══ RECORDS FOR THIS TASK

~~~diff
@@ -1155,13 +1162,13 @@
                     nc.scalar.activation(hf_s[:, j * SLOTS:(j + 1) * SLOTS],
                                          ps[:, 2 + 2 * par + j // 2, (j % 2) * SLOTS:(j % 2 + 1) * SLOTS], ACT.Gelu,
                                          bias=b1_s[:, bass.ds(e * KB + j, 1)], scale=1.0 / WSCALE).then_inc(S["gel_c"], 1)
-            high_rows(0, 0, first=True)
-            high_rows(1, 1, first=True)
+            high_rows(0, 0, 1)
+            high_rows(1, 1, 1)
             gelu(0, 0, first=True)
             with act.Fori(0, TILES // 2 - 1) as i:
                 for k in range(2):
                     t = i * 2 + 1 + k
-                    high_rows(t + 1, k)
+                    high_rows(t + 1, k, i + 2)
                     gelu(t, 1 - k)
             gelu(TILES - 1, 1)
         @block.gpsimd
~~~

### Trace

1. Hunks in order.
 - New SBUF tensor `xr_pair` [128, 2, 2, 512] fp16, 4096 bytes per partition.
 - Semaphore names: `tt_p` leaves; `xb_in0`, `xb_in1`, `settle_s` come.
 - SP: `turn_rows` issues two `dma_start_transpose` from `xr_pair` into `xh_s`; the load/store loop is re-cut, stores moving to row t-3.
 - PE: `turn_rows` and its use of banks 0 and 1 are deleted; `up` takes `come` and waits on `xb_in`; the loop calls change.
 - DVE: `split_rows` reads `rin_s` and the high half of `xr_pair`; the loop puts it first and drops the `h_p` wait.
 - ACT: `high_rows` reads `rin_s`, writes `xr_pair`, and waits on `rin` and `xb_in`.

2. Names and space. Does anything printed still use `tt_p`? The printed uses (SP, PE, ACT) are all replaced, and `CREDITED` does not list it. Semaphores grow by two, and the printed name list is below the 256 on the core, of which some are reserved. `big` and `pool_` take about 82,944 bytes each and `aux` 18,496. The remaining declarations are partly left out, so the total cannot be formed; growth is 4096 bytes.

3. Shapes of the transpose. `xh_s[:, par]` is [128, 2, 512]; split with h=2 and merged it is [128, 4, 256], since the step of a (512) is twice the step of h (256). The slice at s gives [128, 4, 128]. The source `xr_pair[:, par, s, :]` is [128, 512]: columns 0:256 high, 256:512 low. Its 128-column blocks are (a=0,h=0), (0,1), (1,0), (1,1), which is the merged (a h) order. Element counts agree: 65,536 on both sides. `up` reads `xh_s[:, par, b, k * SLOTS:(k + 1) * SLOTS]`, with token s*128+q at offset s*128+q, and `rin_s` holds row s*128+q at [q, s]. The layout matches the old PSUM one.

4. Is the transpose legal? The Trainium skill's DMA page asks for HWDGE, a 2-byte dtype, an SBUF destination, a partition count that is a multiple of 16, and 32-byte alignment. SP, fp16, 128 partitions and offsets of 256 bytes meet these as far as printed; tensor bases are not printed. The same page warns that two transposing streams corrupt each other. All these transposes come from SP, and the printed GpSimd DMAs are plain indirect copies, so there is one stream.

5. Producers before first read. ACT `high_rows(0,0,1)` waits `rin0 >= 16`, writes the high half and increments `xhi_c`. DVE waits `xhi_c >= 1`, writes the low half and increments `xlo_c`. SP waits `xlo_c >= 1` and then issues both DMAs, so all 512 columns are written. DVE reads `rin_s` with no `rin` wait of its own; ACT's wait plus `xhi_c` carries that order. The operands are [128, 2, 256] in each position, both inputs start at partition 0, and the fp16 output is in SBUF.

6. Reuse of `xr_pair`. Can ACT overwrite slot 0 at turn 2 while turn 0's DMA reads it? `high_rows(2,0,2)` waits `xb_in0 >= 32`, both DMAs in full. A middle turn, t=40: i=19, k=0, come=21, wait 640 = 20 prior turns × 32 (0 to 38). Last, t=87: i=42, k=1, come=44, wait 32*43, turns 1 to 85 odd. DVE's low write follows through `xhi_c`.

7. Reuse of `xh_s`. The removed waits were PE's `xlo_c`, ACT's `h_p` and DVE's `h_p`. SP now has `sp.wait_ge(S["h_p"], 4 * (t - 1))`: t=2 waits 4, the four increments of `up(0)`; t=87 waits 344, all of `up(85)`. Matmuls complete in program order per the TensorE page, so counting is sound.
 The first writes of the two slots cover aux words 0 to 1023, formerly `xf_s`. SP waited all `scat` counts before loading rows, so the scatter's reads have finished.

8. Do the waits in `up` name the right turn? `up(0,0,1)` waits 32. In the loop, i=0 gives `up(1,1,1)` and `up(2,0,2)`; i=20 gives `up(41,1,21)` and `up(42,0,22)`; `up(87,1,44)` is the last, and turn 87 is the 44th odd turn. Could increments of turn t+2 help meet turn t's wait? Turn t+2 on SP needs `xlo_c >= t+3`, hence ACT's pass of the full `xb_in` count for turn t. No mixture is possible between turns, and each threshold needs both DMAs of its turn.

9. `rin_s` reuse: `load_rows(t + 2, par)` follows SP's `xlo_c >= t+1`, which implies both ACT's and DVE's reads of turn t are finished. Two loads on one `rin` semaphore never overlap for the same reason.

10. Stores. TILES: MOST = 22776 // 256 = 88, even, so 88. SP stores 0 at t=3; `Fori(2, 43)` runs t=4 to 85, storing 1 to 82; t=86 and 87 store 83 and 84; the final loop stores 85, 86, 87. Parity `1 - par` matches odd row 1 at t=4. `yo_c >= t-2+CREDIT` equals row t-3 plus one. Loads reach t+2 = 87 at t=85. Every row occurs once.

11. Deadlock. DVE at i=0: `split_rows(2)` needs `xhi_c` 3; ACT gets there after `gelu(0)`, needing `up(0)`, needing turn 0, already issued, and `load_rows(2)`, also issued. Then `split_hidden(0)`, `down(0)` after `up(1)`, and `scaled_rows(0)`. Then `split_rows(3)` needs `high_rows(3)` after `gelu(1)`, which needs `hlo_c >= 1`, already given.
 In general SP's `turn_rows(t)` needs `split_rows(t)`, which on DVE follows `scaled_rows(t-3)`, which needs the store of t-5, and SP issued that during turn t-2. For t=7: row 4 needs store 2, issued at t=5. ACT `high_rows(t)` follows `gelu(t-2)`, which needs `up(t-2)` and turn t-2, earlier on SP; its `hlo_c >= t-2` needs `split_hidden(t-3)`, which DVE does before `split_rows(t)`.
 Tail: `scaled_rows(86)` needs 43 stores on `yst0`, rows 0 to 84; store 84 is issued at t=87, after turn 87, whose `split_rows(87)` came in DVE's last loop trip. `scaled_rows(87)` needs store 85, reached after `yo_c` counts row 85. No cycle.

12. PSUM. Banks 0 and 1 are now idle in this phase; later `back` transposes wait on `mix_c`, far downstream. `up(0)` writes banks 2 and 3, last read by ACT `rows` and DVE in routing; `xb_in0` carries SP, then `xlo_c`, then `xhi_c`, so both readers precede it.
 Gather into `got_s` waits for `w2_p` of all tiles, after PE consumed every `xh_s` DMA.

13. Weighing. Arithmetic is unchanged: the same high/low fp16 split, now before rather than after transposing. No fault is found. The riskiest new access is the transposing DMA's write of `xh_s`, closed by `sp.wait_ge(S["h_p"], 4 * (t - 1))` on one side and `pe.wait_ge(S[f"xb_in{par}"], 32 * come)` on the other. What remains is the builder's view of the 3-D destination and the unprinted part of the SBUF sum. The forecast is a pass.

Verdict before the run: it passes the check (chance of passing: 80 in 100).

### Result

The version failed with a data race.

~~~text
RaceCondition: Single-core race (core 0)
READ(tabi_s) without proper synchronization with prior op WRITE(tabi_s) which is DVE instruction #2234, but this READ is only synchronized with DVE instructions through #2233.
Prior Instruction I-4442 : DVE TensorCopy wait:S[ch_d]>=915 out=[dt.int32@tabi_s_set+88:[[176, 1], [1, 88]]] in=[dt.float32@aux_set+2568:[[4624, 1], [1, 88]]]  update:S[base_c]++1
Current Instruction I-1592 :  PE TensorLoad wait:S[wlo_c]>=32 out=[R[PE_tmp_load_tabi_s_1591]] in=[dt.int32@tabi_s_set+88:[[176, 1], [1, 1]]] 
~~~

════

WORK ORDER:
Beginning with the line that has "Current Instruction I-1592", set down every line of the entries above through the final one, unchanged.

WRITTEN SOLUTION:
Current Instruction I-1592 :  PE TensorLoad wait:S[wlo_c]>=32 out=[R[PE_tmp_load_tabi_s_1591]] in=[dt.int32@tabi_s_set+88:[[176, 1], [1, 1]]] 
~~~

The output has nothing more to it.